> What is needed:
Copy each line from the data that has the word "TILES" in it.

> Given entries:
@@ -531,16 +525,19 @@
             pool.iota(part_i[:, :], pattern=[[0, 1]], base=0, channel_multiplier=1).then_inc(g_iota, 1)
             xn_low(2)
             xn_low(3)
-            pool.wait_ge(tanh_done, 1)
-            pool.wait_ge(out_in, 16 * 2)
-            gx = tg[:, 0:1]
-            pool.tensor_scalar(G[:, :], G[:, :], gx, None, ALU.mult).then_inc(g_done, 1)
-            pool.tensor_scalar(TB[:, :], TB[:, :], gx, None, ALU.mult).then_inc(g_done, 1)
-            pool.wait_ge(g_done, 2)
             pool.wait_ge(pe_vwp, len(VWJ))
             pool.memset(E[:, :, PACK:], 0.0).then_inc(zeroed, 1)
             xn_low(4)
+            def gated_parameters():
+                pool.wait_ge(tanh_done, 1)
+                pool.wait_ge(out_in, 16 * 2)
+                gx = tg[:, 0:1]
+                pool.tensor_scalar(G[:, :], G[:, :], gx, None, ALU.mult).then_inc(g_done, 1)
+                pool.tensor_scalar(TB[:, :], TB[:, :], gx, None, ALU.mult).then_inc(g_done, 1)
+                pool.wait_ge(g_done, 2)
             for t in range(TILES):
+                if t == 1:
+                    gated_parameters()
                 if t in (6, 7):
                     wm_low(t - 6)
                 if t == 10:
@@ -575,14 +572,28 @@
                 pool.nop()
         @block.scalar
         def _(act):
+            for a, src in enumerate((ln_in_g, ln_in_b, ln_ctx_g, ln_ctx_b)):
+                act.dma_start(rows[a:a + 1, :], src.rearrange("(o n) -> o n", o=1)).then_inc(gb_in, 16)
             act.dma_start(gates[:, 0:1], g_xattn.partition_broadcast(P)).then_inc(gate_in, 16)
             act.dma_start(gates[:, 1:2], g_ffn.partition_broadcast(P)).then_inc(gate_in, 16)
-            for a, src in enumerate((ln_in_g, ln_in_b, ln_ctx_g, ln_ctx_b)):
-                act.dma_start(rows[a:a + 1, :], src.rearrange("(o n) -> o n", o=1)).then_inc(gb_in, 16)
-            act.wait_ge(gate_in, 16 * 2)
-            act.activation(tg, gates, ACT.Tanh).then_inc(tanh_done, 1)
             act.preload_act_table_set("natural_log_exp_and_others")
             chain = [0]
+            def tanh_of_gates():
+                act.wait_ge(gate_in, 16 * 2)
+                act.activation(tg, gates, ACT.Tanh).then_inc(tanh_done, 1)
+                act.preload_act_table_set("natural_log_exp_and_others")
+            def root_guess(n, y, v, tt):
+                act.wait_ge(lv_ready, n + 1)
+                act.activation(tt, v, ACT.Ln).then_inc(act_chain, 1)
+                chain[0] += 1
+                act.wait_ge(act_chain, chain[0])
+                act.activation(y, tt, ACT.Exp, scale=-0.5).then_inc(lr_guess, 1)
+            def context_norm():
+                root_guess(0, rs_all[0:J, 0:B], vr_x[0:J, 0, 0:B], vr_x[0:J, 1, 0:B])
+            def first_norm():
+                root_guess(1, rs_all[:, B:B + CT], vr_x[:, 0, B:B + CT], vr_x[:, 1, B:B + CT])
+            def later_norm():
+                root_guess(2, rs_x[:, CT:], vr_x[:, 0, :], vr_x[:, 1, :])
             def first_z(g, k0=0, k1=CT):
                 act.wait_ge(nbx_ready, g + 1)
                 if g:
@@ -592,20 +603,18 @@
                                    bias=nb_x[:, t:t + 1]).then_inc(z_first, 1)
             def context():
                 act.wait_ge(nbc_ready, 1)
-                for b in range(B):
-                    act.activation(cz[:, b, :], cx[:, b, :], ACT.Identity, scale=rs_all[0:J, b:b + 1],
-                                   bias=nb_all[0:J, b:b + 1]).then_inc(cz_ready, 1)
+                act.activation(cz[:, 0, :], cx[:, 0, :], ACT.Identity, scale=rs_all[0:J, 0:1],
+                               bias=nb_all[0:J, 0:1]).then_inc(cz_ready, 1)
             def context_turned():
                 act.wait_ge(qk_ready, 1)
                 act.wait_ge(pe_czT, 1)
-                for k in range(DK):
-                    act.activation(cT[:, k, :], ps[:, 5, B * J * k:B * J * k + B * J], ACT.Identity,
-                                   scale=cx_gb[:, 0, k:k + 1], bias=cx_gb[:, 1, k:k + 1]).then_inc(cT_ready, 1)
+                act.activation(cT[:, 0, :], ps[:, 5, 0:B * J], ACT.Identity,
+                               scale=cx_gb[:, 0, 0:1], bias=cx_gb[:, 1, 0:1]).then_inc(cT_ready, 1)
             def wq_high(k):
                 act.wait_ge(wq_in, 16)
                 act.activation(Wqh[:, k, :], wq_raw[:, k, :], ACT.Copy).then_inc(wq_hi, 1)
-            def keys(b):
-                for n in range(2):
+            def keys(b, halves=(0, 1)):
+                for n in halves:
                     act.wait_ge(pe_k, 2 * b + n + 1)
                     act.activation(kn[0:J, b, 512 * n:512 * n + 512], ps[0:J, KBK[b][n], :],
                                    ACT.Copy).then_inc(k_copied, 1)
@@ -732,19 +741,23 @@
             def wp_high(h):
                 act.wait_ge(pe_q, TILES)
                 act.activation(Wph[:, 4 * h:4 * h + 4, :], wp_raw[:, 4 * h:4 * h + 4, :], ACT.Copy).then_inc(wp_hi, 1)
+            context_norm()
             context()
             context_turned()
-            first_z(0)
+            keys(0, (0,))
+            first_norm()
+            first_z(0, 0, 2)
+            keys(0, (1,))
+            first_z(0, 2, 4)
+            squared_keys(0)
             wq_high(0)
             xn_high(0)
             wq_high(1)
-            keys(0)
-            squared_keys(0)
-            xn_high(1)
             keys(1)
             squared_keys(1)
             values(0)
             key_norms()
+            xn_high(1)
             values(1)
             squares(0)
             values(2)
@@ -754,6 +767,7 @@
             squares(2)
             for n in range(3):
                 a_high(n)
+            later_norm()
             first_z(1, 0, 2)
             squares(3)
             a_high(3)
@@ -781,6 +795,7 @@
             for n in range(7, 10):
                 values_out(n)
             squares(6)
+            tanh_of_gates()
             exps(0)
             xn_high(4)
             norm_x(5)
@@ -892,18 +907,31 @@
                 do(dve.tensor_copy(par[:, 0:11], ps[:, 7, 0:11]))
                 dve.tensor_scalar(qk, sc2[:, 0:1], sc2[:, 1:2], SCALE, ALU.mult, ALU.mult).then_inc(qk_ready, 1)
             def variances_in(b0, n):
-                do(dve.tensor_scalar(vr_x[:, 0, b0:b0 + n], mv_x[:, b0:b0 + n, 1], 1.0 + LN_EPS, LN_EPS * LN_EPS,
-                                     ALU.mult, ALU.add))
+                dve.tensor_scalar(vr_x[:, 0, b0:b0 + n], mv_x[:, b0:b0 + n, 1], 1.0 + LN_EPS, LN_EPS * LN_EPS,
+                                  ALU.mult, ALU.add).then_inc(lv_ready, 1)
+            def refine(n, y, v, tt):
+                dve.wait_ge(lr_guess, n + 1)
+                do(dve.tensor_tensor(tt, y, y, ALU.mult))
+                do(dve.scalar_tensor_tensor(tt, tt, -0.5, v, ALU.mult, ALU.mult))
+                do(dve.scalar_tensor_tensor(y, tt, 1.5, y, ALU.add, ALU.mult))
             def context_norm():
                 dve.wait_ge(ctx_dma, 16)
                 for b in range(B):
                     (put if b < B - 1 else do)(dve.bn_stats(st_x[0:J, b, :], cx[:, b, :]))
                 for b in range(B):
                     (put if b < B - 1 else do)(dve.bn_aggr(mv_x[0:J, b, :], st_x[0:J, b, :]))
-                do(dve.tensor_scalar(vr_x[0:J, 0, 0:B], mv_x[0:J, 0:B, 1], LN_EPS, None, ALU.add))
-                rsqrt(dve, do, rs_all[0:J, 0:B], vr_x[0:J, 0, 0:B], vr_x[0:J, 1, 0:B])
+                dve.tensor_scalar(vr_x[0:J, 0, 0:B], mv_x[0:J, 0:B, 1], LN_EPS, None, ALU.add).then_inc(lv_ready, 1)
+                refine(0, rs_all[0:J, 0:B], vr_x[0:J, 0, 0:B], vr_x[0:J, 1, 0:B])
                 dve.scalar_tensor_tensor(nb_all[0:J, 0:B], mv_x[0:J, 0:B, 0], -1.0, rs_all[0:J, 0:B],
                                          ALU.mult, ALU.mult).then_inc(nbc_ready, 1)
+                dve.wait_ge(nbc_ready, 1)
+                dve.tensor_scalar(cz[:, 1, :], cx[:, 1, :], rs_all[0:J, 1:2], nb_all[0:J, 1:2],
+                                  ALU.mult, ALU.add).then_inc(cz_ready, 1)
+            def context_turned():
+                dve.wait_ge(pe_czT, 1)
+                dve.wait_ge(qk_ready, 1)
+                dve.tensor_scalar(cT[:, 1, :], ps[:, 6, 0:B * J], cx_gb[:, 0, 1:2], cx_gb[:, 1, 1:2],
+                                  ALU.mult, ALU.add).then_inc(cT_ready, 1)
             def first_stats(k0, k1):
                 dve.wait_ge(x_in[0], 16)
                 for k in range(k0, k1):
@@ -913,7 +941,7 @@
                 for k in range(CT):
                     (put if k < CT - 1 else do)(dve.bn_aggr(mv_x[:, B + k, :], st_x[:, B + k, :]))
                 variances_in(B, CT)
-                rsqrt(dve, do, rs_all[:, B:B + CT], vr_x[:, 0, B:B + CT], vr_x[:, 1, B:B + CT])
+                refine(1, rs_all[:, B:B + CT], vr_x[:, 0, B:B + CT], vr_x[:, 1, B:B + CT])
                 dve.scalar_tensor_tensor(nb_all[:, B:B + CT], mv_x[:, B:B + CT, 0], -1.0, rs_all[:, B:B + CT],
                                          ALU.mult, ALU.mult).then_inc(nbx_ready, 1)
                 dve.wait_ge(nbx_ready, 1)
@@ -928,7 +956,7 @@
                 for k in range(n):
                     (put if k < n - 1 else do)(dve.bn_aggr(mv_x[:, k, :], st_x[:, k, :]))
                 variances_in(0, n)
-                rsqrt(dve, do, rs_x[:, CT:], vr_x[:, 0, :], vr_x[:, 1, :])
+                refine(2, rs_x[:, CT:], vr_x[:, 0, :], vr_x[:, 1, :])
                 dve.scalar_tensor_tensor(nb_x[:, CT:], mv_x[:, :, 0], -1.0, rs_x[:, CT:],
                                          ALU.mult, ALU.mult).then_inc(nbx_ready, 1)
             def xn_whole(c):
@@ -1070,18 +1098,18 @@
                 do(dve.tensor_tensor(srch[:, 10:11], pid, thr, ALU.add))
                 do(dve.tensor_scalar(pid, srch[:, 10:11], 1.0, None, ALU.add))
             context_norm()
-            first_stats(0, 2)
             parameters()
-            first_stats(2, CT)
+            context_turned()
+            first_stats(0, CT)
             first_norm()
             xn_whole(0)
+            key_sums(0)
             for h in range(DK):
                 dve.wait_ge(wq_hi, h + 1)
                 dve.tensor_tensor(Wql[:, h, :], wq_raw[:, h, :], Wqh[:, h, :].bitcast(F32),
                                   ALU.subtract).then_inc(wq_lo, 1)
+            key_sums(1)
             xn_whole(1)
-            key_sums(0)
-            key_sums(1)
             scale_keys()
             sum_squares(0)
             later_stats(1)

> The answer:
             for t in range(TILES):
                 act.wait_ge(pe_q, TILES)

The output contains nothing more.